**About this exercise:** The lines you return should be those containing the string "room", taken from the data below.

**Extracted data:**
#####
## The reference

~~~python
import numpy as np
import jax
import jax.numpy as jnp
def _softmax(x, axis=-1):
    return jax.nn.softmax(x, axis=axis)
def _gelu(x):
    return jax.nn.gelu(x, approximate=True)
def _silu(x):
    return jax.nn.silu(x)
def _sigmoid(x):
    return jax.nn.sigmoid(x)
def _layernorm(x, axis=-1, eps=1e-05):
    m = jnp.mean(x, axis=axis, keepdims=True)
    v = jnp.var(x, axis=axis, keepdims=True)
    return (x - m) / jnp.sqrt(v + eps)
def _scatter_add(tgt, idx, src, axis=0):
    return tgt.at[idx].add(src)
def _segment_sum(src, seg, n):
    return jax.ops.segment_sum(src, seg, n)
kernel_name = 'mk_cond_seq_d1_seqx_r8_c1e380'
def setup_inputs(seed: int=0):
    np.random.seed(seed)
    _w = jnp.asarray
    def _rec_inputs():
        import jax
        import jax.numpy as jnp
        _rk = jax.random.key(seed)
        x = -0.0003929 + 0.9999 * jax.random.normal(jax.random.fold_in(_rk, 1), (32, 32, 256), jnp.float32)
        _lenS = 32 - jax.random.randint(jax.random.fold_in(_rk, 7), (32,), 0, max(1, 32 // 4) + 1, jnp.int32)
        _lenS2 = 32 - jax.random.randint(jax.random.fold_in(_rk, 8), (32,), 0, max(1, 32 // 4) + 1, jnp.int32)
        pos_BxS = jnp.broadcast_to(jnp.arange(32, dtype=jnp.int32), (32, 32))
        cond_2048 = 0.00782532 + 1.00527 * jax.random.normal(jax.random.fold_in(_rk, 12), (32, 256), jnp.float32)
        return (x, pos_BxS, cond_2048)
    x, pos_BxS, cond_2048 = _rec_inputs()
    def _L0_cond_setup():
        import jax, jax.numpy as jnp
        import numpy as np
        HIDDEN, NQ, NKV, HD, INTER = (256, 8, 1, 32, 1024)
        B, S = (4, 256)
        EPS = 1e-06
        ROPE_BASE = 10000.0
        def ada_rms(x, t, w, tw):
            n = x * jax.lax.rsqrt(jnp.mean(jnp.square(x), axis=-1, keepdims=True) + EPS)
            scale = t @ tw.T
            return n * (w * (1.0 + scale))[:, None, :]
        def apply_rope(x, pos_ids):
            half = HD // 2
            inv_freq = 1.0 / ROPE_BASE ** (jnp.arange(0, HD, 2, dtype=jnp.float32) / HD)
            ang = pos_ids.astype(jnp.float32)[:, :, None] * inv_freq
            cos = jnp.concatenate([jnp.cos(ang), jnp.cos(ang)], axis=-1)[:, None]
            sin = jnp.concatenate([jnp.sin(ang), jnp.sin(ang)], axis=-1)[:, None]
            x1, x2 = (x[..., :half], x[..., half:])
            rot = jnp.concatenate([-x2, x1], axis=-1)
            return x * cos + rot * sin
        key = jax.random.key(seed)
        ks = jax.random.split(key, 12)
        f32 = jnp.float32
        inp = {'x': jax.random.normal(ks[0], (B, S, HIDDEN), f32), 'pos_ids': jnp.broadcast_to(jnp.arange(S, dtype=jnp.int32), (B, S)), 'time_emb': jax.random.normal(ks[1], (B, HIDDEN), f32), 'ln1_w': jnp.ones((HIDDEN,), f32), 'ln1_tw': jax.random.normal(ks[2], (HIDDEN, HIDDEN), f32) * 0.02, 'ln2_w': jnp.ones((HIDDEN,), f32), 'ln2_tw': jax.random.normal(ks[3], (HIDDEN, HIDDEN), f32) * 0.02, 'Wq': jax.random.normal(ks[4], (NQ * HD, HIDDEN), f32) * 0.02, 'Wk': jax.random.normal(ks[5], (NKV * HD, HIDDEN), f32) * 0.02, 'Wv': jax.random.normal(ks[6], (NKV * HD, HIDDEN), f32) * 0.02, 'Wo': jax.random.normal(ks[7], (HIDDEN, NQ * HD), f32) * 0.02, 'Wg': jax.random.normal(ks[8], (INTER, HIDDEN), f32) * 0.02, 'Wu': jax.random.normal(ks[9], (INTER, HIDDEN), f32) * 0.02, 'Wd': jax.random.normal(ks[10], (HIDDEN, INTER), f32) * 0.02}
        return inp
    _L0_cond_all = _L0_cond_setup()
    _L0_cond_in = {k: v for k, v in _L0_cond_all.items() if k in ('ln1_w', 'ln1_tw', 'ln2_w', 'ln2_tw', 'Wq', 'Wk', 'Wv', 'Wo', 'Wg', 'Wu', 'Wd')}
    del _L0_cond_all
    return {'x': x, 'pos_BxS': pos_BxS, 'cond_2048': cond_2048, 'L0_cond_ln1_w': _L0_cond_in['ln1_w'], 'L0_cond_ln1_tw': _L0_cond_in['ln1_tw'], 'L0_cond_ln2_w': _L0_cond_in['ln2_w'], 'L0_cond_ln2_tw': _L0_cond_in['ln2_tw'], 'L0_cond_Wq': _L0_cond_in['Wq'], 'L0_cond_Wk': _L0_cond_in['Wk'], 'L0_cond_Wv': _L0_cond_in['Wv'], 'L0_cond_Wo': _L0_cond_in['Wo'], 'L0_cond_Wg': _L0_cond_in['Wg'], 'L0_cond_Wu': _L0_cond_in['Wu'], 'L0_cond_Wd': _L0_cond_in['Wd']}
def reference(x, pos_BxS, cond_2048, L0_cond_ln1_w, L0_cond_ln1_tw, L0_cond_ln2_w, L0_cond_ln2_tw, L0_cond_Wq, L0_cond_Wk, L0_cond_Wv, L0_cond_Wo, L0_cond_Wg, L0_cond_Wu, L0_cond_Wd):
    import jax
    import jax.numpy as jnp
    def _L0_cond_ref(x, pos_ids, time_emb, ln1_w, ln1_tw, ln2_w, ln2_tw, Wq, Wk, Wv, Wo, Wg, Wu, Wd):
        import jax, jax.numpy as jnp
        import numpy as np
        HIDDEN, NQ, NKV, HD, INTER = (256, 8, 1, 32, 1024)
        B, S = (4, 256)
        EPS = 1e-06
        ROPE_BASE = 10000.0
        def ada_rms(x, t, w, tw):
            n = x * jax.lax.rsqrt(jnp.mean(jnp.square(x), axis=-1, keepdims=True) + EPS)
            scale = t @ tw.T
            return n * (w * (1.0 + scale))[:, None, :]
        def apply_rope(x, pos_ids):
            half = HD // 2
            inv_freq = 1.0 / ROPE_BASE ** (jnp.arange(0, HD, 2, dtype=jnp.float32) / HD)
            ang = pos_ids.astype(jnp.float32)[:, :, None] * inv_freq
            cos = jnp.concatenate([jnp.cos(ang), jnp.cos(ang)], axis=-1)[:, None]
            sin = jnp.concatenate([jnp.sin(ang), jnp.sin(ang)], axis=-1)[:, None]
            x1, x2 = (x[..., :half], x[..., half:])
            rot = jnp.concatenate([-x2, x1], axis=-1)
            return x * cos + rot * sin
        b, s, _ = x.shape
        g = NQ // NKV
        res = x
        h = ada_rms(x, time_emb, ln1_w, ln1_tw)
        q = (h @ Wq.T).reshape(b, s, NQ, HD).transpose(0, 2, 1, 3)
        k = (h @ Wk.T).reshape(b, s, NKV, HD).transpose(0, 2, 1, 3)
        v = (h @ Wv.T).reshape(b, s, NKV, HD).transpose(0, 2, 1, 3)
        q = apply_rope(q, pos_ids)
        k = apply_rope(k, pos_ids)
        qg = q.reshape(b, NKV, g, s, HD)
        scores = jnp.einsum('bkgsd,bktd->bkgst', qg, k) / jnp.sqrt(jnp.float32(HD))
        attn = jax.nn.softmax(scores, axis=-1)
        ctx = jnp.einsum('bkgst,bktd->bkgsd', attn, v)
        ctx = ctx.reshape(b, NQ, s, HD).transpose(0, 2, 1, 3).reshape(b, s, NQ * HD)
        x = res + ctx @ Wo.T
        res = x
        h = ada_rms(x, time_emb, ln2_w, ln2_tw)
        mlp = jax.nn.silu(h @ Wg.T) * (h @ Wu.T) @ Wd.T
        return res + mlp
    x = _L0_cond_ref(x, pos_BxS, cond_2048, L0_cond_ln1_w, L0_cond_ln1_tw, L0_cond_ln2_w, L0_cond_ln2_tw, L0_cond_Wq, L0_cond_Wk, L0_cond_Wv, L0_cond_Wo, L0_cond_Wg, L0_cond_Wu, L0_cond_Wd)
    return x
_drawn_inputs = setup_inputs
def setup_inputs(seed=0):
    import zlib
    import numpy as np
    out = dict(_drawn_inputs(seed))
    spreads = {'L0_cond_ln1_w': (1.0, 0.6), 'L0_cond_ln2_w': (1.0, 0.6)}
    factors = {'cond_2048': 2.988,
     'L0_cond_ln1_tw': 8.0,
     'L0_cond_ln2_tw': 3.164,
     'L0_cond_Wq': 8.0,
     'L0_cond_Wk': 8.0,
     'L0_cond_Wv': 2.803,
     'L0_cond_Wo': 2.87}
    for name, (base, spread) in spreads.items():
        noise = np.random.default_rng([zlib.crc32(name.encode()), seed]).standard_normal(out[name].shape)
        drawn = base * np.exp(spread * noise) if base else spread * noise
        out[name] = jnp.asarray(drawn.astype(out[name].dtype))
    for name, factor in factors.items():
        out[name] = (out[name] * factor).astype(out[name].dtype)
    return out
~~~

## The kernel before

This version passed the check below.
#####
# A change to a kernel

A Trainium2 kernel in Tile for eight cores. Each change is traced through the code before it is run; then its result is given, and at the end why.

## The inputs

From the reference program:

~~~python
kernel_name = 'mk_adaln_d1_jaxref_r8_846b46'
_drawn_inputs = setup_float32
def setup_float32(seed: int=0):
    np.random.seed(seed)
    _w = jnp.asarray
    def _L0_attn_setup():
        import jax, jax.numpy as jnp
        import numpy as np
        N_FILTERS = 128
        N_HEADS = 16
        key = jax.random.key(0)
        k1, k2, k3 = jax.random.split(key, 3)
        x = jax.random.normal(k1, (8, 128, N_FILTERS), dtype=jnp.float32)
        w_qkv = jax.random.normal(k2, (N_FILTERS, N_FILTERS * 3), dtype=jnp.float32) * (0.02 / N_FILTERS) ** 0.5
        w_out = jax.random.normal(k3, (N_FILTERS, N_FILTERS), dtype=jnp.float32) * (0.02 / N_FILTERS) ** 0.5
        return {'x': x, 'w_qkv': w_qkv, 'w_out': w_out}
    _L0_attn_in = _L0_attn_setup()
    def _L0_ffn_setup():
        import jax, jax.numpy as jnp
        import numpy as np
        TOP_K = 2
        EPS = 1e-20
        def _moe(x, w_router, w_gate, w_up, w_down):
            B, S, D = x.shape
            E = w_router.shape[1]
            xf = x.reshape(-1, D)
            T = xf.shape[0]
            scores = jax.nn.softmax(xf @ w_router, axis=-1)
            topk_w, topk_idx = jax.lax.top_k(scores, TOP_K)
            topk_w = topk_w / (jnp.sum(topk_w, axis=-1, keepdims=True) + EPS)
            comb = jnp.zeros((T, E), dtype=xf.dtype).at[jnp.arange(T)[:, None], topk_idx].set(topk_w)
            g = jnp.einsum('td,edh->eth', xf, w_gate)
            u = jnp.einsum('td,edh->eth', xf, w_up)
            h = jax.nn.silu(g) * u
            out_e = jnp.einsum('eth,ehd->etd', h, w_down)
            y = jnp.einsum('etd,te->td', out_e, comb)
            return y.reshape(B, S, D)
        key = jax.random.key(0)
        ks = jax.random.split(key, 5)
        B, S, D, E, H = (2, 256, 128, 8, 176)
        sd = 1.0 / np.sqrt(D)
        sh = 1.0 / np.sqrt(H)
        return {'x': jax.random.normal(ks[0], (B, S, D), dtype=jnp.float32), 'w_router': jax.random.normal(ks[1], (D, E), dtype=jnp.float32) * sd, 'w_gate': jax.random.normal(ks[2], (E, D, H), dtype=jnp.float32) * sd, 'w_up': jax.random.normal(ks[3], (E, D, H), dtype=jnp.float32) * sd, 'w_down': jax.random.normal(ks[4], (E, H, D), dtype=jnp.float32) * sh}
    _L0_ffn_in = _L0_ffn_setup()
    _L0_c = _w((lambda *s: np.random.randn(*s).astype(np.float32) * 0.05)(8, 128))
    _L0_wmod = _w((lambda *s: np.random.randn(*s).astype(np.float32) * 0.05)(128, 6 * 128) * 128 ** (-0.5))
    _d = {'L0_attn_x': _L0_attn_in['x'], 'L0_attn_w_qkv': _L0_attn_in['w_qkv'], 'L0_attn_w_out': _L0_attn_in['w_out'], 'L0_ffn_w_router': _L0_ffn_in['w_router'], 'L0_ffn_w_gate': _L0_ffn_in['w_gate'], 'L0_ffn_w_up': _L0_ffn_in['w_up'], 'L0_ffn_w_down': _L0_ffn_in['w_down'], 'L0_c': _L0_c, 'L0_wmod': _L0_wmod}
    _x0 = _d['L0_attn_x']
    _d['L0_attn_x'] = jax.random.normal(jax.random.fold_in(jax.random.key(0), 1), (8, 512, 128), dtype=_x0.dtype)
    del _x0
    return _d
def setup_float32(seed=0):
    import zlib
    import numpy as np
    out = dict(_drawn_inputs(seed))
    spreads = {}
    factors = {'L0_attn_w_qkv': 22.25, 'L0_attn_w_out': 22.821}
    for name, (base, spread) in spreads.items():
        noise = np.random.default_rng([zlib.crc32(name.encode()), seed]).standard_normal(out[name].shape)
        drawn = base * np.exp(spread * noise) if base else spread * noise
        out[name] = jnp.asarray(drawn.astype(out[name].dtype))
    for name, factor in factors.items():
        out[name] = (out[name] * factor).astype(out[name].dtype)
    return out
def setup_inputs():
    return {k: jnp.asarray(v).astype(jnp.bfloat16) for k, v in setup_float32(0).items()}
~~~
#####
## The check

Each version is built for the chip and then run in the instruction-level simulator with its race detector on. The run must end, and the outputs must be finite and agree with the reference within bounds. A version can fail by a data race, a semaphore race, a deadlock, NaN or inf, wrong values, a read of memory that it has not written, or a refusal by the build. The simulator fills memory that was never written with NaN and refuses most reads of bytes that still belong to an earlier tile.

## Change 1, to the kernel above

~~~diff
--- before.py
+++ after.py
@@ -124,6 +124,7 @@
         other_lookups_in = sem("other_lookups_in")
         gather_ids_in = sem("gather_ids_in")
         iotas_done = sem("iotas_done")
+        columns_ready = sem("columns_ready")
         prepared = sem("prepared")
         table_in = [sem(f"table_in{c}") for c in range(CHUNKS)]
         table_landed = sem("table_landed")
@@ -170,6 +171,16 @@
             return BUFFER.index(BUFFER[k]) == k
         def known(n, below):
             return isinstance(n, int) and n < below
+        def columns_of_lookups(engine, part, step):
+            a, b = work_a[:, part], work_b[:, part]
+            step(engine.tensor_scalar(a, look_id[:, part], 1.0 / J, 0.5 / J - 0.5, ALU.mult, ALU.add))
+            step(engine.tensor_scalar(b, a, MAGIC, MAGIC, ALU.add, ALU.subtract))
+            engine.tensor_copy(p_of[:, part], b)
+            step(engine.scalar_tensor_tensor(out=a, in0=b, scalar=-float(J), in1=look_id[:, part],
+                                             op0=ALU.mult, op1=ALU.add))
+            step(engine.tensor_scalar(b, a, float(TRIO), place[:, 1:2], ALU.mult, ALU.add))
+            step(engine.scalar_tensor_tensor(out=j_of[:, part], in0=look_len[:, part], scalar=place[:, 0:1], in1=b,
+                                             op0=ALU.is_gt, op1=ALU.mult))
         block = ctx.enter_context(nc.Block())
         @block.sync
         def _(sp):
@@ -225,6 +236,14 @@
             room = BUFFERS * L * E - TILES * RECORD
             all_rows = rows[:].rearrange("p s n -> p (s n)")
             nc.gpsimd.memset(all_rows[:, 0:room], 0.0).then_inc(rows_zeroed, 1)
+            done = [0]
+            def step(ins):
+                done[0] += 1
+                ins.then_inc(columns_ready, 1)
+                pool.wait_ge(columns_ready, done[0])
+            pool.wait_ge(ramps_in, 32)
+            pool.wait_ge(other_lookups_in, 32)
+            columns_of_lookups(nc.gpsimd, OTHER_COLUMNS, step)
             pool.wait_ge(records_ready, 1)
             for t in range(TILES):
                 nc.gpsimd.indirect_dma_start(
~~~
#####
**Written answer:**
             room = BUFFERS * L * E - TILES * RECORD
             nc.gpsimd.memset(all_rows[:, 0:room], 0.0).then_inc(rows_zeroed, 1)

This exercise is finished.